======== Data for this exercise

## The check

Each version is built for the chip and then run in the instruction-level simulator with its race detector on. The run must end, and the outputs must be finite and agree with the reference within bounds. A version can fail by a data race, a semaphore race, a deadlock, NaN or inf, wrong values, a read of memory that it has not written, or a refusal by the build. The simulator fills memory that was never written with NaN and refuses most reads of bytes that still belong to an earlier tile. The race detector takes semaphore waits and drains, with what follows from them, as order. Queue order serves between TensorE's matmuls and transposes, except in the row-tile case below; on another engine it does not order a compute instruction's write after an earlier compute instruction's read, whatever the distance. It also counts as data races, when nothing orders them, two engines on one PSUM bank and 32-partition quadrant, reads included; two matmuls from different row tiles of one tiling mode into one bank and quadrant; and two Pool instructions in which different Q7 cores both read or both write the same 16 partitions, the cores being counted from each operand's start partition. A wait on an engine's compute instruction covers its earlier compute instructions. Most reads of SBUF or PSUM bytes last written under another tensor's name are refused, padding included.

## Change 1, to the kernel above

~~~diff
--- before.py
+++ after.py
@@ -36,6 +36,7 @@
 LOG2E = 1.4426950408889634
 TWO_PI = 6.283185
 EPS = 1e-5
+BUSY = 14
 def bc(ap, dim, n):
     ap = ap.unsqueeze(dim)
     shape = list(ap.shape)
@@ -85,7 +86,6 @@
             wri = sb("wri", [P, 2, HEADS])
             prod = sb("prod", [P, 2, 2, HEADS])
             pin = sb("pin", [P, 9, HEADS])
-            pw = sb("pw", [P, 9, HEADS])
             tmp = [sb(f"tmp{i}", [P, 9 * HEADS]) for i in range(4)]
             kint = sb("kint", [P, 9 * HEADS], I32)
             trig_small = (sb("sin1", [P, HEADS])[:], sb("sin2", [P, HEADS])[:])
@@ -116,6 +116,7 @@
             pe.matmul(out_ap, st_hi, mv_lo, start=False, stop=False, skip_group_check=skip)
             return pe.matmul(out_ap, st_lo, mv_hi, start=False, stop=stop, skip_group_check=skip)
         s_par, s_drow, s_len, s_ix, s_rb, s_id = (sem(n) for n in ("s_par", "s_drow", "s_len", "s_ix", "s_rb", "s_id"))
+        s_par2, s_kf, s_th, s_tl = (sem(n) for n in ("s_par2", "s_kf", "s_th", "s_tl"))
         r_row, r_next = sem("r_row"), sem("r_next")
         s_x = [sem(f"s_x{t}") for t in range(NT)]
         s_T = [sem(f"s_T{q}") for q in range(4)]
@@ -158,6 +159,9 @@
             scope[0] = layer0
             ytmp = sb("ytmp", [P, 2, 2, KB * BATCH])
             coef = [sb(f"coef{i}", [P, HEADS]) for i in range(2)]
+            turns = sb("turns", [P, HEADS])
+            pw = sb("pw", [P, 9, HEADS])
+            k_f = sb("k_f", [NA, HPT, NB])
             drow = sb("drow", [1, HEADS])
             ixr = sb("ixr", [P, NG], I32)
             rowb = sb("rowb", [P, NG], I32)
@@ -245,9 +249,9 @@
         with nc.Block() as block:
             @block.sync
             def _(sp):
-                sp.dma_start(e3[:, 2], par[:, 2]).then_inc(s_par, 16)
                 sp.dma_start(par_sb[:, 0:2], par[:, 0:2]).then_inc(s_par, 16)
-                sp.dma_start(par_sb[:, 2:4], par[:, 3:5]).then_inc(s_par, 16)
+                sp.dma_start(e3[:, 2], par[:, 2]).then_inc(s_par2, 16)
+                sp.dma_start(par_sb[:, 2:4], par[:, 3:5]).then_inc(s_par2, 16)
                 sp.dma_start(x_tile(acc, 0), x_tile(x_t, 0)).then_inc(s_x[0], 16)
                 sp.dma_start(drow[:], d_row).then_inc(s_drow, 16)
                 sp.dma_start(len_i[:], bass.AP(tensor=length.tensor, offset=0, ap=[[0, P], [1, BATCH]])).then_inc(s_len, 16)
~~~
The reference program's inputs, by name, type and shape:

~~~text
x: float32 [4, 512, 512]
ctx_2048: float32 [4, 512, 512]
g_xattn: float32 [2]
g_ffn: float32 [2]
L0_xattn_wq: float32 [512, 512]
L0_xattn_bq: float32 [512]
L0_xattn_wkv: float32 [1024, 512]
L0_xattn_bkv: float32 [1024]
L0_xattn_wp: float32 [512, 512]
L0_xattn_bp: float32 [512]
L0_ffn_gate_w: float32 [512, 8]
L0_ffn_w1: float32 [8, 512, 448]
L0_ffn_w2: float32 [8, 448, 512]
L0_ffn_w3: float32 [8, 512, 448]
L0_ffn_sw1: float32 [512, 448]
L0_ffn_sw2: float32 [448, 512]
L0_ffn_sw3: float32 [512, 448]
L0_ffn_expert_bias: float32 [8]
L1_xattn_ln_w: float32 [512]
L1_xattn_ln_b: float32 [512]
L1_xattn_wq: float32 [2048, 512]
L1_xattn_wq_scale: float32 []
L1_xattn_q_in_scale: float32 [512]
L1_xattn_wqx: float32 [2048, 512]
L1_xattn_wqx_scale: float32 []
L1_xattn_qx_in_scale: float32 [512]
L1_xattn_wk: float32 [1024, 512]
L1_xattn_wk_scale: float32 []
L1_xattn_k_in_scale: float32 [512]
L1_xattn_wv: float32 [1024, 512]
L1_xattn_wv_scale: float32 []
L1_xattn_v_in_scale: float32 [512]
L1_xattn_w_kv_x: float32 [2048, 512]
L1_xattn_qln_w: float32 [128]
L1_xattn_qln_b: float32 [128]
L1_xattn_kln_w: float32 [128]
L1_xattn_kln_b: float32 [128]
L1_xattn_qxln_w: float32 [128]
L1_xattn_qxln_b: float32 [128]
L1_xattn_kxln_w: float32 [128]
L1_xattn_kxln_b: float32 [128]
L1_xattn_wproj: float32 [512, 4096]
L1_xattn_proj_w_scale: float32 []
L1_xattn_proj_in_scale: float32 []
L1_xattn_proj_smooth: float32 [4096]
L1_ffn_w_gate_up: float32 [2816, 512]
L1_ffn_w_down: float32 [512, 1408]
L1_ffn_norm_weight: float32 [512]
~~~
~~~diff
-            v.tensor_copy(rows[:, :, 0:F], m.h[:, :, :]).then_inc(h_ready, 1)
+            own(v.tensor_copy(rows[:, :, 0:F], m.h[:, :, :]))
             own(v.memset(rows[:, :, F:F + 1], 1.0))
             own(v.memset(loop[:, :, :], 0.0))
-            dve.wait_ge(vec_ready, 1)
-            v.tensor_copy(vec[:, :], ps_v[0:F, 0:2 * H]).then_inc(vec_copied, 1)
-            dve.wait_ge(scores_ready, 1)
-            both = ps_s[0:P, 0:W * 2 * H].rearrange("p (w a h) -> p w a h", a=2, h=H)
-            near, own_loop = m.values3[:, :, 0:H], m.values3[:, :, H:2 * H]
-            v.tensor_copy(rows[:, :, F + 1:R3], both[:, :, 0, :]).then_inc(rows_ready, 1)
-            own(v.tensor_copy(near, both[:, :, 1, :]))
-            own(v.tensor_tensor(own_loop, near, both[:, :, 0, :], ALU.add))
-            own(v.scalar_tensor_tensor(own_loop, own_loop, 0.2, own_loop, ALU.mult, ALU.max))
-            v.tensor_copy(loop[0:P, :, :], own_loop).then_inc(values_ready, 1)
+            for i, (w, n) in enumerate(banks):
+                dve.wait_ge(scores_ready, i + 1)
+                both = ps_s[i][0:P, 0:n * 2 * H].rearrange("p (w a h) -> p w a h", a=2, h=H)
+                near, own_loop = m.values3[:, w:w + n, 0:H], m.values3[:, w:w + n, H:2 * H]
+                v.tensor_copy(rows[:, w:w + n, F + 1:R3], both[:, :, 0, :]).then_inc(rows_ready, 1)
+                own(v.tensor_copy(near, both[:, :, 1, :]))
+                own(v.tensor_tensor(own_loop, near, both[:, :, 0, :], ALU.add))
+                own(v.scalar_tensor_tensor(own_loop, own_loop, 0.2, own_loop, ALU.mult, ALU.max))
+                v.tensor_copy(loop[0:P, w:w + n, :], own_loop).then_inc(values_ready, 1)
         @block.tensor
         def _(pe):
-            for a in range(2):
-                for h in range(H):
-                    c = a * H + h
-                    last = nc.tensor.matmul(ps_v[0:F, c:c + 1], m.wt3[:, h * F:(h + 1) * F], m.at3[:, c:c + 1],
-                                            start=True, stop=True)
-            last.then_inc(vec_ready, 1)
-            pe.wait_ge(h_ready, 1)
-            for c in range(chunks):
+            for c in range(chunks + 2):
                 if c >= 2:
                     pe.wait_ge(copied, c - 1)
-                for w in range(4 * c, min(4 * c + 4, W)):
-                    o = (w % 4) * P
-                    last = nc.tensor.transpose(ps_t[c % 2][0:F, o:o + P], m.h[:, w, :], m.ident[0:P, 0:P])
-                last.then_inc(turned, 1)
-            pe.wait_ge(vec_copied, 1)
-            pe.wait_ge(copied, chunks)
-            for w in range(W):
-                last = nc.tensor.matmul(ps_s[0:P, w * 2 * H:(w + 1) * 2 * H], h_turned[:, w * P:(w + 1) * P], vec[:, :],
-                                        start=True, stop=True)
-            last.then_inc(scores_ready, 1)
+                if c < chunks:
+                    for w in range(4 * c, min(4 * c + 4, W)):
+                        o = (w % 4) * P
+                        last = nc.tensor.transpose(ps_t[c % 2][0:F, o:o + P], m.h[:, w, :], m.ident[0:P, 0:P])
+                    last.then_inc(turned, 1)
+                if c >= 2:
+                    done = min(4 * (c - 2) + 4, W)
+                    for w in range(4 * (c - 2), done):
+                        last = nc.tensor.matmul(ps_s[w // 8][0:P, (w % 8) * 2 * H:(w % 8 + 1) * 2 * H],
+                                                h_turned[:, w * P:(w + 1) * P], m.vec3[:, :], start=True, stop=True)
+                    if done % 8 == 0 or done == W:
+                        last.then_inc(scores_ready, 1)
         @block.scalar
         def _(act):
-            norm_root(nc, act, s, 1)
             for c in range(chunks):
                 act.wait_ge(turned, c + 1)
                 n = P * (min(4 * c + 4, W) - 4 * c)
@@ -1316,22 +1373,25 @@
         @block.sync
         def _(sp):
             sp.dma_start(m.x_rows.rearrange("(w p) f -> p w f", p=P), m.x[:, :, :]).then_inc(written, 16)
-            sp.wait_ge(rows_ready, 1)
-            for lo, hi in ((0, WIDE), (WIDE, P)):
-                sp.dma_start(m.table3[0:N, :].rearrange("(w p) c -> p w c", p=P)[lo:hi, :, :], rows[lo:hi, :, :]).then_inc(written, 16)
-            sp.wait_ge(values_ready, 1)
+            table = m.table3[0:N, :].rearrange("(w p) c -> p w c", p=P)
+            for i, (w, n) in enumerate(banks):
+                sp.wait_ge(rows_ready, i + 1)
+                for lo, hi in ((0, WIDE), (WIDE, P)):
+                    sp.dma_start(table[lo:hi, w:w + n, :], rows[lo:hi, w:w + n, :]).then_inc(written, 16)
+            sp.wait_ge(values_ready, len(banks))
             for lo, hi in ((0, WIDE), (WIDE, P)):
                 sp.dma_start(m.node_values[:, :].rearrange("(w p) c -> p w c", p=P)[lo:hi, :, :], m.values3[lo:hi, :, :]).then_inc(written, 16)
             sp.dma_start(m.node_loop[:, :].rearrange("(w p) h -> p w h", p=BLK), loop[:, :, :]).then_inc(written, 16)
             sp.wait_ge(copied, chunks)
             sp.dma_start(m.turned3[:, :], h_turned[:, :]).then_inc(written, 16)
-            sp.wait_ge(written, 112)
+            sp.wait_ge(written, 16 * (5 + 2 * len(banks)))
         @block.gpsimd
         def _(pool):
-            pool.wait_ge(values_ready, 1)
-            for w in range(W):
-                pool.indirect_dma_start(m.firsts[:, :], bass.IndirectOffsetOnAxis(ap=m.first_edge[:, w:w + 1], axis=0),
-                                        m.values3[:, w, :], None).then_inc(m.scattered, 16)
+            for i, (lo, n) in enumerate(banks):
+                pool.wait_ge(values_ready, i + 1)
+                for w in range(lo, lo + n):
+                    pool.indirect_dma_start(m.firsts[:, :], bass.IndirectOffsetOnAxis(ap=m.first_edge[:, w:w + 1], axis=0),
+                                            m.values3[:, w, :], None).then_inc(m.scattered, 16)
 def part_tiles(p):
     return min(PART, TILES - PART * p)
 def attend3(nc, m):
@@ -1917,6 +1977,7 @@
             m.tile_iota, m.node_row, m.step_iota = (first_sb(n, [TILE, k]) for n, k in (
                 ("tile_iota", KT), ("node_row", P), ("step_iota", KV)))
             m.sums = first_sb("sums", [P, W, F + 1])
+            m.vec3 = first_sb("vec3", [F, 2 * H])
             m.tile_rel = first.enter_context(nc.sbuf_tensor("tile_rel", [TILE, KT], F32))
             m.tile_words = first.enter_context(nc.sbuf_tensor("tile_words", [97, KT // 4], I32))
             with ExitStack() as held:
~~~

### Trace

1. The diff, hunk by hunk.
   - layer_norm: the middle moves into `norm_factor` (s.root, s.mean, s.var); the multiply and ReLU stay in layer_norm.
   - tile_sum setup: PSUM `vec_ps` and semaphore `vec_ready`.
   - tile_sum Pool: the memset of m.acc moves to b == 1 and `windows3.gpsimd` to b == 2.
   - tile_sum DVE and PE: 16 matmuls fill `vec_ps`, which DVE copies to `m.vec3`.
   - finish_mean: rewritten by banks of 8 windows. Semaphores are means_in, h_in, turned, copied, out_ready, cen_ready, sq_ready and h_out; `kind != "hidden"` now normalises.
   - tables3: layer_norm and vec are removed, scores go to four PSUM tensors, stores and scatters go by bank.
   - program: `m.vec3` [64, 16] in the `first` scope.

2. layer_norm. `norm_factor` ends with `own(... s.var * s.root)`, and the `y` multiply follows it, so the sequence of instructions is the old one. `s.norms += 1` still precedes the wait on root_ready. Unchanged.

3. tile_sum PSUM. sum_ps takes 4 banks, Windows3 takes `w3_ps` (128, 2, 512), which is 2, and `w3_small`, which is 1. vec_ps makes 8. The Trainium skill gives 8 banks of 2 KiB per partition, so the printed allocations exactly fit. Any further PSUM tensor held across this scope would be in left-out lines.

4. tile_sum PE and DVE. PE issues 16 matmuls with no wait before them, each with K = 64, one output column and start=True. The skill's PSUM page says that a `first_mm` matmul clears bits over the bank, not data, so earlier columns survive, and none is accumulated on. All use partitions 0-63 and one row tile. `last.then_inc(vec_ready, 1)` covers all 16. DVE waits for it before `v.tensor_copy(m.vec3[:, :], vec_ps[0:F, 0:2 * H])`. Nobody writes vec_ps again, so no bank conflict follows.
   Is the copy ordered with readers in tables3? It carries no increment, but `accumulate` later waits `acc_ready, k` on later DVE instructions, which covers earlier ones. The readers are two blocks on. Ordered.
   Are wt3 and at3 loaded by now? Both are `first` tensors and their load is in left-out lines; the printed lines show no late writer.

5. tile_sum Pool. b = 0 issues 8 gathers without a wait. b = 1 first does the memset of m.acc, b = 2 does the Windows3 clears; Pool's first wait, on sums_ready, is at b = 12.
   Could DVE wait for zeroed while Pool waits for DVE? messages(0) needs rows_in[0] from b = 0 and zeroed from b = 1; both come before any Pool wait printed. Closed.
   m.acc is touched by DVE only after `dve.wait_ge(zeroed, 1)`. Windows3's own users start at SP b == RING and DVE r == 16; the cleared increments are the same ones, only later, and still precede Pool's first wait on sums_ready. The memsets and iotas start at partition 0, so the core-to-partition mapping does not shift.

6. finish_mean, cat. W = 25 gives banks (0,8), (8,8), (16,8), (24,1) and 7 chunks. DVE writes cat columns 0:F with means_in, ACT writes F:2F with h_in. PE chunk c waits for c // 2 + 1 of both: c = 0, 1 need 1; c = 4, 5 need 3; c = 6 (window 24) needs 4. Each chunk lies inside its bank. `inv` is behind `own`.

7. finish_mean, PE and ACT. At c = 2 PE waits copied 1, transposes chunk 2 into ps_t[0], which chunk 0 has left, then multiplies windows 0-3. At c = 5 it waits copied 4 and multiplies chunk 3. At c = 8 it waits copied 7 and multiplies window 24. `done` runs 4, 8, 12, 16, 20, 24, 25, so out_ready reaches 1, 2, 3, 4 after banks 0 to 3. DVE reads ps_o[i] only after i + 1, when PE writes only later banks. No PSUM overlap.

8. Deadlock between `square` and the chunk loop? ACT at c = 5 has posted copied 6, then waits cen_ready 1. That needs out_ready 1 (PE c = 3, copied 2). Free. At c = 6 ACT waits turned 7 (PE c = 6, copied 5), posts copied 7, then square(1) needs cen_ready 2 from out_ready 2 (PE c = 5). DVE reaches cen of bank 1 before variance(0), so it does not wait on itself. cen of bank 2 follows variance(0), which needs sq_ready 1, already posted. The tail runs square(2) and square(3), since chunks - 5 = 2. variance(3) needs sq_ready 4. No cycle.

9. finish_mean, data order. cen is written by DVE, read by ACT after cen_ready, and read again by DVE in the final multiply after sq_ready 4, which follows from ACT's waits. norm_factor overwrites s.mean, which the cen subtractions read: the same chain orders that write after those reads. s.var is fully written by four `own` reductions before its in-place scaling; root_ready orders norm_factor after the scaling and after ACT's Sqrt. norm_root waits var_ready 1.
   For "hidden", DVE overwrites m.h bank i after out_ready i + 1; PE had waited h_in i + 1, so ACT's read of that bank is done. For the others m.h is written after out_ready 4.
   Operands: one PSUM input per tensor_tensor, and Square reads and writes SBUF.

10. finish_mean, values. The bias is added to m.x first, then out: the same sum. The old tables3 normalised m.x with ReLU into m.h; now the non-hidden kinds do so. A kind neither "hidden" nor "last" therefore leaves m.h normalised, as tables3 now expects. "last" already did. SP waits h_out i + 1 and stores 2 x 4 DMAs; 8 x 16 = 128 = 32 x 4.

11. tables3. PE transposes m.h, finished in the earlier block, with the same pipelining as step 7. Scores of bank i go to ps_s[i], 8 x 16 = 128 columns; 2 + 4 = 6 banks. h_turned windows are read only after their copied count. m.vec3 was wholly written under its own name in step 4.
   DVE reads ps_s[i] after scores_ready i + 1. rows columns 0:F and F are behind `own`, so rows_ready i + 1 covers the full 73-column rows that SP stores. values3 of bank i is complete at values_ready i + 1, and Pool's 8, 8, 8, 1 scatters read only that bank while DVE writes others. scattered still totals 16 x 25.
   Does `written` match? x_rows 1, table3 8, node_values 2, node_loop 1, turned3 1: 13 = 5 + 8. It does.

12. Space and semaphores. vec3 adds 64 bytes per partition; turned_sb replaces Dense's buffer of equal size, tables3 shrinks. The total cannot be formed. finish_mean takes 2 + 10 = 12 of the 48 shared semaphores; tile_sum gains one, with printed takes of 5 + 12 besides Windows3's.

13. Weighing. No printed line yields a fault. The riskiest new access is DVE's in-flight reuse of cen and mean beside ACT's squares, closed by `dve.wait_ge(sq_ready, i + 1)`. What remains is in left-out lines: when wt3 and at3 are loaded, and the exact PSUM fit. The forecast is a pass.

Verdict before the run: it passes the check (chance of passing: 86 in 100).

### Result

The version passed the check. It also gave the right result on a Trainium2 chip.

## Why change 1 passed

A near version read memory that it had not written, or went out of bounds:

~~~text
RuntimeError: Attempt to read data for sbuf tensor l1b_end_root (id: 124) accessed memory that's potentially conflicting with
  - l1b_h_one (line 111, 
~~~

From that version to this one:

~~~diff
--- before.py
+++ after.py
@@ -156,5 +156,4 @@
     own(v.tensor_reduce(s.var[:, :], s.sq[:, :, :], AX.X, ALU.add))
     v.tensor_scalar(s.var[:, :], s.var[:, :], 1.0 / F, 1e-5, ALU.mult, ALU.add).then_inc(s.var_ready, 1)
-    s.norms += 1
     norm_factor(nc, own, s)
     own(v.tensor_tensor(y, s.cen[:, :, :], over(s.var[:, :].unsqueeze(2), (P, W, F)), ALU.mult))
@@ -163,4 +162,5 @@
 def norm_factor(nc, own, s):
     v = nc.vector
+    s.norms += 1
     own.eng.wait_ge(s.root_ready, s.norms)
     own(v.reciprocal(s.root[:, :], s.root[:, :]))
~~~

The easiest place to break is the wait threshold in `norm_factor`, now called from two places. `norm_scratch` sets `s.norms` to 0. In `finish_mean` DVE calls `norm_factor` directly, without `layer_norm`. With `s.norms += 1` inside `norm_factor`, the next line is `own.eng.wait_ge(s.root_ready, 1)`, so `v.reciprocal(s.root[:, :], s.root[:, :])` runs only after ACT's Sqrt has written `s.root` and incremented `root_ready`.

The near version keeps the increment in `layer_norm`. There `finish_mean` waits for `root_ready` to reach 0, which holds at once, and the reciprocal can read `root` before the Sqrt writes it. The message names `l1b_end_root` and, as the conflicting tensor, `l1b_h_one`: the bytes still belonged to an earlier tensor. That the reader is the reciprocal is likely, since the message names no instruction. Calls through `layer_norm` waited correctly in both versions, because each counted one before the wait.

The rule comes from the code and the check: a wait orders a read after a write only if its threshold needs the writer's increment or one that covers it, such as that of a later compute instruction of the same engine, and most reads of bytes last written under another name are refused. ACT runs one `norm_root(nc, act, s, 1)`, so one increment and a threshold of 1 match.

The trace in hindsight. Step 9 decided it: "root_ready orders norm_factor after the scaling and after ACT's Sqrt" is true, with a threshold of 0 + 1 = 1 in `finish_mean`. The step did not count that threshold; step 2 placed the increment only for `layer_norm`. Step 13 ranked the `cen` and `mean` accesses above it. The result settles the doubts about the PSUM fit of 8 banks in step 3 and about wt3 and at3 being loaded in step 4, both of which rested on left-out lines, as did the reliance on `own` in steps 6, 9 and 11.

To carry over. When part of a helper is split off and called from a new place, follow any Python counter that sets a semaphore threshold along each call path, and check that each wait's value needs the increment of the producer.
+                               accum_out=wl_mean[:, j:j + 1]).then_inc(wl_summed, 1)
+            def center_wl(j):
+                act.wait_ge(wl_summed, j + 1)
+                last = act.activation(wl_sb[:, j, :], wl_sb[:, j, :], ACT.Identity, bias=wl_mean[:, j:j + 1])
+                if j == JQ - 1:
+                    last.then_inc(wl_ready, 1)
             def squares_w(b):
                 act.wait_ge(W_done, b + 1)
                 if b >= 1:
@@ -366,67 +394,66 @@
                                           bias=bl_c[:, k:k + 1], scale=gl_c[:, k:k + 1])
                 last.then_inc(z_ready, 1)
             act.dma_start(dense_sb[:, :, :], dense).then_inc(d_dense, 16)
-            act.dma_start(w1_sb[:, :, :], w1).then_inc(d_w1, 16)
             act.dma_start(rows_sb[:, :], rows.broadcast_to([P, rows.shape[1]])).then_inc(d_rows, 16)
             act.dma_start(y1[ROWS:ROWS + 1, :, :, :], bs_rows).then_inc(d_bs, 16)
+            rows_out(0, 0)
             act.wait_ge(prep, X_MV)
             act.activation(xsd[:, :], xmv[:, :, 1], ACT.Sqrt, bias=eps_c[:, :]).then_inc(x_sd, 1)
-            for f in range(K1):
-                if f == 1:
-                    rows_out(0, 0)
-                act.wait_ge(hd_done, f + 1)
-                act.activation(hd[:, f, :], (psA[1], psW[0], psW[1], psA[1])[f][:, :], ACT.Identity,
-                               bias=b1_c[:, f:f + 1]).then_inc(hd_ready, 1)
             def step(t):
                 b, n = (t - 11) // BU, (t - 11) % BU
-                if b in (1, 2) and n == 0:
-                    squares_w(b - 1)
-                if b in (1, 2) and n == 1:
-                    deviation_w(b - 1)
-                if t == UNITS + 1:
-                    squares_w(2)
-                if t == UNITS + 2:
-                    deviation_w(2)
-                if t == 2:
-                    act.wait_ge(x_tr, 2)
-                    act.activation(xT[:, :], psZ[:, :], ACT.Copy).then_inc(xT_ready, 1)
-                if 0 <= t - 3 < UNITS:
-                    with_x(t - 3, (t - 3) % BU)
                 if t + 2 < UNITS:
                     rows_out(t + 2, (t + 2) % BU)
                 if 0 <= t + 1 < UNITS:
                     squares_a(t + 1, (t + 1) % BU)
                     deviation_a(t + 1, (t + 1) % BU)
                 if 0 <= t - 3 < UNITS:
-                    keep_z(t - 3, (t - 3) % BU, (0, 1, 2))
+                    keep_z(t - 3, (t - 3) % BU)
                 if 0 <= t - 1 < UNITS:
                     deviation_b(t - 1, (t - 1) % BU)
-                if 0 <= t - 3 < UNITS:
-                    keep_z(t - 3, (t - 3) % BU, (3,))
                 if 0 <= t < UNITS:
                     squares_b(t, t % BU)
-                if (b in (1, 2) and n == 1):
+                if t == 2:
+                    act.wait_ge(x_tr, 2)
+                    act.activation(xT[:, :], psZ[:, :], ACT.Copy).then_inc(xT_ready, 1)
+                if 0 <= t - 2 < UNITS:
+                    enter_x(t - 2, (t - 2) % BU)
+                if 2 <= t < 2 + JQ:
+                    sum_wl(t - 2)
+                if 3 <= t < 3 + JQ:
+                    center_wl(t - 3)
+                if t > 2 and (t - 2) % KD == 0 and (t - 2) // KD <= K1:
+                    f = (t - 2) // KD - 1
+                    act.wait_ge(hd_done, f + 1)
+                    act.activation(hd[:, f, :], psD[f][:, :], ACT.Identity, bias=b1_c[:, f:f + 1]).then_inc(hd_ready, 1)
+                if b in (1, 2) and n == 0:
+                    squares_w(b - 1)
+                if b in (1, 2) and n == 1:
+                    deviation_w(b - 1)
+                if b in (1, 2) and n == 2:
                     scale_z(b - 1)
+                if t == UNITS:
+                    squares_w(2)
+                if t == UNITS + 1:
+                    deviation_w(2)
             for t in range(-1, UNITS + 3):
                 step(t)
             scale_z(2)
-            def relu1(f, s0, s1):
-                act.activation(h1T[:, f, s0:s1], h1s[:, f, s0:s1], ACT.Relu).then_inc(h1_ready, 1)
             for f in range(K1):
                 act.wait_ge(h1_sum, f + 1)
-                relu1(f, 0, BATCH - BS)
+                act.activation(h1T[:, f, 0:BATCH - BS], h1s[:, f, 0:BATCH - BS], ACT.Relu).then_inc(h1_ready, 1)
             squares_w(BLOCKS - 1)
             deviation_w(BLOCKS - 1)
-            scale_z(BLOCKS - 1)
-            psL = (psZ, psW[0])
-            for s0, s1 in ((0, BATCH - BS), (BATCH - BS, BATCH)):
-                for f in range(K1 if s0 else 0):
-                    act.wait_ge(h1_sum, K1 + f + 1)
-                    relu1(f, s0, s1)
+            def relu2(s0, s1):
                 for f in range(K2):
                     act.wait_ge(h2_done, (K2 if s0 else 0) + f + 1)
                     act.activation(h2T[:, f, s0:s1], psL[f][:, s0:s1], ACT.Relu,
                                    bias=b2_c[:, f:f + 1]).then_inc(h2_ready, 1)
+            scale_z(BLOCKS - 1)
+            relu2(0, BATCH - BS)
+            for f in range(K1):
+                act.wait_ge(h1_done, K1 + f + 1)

================

Every line with "zeroed" in it should be copied from the entries.

   Could DVE wait for zeroed while Pool waits for DVE? messages(0) needs rows_in[0] from b = 0 and zeroed from b = 1; both come before any Pool wait printed. Closed.
   m.acc is touched by DVE only after `dve.wait_ge(zeroed, 1)`. Windows3's own users start at SP b == RING and DVE r == 16; the cleared increments are the same ones, only later, and still precede Pool's first wait on sums_ready. The memsets and iotas start at partition 0, so the core-to-partition mapping does not shift.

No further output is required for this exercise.